This is bizarre. My life is bizarre.
My life has rapidly changed from "I-am-gay-I-feel-great-about-it-but-I-am-not-telling-people-about-it" to "I-came-out-Let's-go-to-a-gay-bar-gay-bar". And the immediate circumstances definitely played a major role. For this I am grateful, since it made everything much easier for me.
So I live in a "gay castle".
It's a student hall of residence. Sort of a private college-type accommodation. Old pretentious library with a blocked fireplace (safety rules, you know), massive dining hall (say hi to Hogwarts), three pianos, and, yes, many students.
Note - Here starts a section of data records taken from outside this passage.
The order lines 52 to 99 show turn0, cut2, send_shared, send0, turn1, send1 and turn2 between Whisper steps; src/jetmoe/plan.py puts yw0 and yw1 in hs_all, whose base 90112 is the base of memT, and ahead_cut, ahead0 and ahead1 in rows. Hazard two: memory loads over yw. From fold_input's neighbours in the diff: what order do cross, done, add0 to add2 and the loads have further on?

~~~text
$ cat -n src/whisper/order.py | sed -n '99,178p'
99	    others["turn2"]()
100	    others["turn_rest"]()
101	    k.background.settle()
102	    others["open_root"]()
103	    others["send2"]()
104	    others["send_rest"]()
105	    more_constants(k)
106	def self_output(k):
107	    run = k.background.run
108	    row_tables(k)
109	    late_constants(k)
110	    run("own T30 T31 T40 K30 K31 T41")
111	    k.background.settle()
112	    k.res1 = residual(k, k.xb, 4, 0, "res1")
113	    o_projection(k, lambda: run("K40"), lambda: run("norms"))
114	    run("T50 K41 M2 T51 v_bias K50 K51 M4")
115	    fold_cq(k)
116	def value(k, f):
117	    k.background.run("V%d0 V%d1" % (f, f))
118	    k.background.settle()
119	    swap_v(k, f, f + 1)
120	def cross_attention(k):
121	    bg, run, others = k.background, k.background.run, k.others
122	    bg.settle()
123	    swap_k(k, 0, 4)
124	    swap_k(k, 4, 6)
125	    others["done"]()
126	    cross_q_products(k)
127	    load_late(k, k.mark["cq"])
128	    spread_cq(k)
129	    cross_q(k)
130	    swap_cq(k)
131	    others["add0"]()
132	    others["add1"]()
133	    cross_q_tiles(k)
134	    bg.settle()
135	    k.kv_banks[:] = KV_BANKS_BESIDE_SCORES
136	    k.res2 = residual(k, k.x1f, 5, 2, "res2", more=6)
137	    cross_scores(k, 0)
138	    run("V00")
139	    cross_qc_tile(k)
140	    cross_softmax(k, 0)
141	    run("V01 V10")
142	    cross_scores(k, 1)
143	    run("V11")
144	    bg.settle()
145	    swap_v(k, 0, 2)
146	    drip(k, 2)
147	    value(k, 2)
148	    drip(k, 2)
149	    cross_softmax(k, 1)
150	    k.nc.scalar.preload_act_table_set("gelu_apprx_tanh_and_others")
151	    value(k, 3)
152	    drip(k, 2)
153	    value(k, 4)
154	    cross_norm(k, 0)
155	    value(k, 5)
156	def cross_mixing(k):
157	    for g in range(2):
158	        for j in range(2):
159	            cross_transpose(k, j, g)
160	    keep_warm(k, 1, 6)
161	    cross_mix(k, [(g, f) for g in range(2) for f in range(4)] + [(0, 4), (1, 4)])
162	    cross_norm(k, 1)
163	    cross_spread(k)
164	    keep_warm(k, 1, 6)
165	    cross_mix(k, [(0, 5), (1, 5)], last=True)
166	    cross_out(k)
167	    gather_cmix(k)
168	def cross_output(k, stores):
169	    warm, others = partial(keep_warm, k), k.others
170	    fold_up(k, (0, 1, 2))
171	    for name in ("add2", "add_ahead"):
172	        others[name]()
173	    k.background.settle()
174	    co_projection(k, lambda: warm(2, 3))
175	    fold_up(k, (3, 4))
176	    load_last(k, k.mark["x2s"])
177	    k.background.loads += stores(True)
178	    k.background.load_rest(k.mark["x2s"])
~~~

About 140 students, actually. I lived here for the last couple of years, and our hall always had a reputation for wildest parties, liberal attitudes and certain affection for cross-dressing-then-drinking-then-running-around-the-town-naked. Yes, but ... we never actually had many openly gay students. Always two or three but not more.
Well, this year is clearly different.
We have 6 openly gay guys and 4 openly bisexual guys. We have two lesbians, a countless number of bisexual girls (girls in my dorms tend to be bisexual - they come to this university and go crazy exploring everything they have been deprived of in their tight neighborhoods in rural Alabama or Yorkshire), and a couple of camp guys who might be gay/bisexual but have not announced it yet.
I also have to say that our straight students tend to be more than tolerant. And we barely have any Christian fundamentalist kids this year. Straight boys don't seem to have a problem with us. Straight girls love us, cos... well, every girl needs a gay best friend.
The first week of the term was dominated by the gay scene in my building. 'Our' gays are super-sociable and are friends with gays from other student houses. Our residence, therefore, somehow became THE place to be for all young and pretty gays of this town! The first massive party of the year organised by our Hall Committee ended up as a gay party, really. 6 guys were making out with each other on the dance floor. Straight kids looked bemused at first, then they started snogging each other - to, sort of, correspond to the openness of their gay teammates.
Sometimes I go out in the corridor, walk past a crowd of people chatting near the TV room, and my thinking process goes like: "You're gay. And you're gay. I saw you the other night - you are also gay. You, the pretty one, are hugging him - that means you are also gay. You, the ginger one - are sooo gay. Oh... you, the one wearing a red jumper - you are straight. What are you doing here?"
Living in a gay castle is awesome. It certainly has its advantages in terms of finally experiencing living in the world where "gay" doesn't mean anything. Where it's so normal that is not even worth discussing. It is nice being in such a tolerant community, really. I do understand that this is my small world, the bubble, created artificially and sustained by young liberal people. The real world is different. But I am here now, and this is pretty damn cool.